ドラゴンで駄目なら、人間の俺に素質があるはずがないだろ?」

「覚えていないのか? お前は私の血を受け入れた。ドラゴンの血は適合する者が飲めば全てを癒やす薬になるが、適合しない者が飲めば猛毒になる。特にドラゴン以外の種族が飲めば、一瞬にして死を招くほどだ」


 レンとしては笑えない話だ。


「お前は死ぬかも知れないと分かった上で、俺に血を飲ませたと言うことか?」

「何れにしても死にかけていた。問題はないはずだ。本当に適合するとは思わなかったがな」


 グラゼルの口元がニヤリと歪んだ。

 悪い笑みだ。


(恩竜と言ったのは前言撤回だ。こいつ俺が死んでもいいと思って血を飲ませたな。結果的に助けられたが、感謝するのはもう止めよう……)

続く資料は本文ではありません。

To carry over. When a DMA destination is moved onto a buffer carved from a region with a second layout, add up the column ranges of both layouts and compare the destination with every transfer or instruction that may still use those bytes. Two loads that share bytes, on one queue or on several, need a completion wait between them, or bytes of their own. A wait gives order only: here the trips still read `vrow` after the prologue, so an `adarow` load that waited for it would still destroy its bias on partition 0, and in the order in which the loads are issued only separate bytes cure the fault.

「一つ聞きたい。竜王になれば山を下りることが出来るのか?」

「愚問だな。お前はこの私の適合者だ。私の力の全てを余すこと無く与えることが出来る。山が邪魔なら吹き飛ばせばよいだけの話だ。もっとも、お前の体に私の力が馴染むまで、どれ程の時間を要するのか見当もつかんがな」


 笑い声を上げるグラゼルにレンは溜息を漏らす。

 グラゼルが凄い力を持っているのは何となく理解できた。山を吹き飛ばすと言っている時点でもう化け物だ。

 

「高らかに笑っているところ悪いんだが、力が馴染むのに時間が掛かるなら、直ぐに山から出られないだろ?」

「心配するな。私の従者がどうにかしてくれる。お前は命令すればよいだけの話だ」

「まぁ、それなら……」


 レンの当面の目的はこの劣悪な環境からの脱出にある。

 従者がどのような存在か分からないが、助けてくれるのであれば何でもよかった。下山後の生活については助かった後に考えればよいのだ。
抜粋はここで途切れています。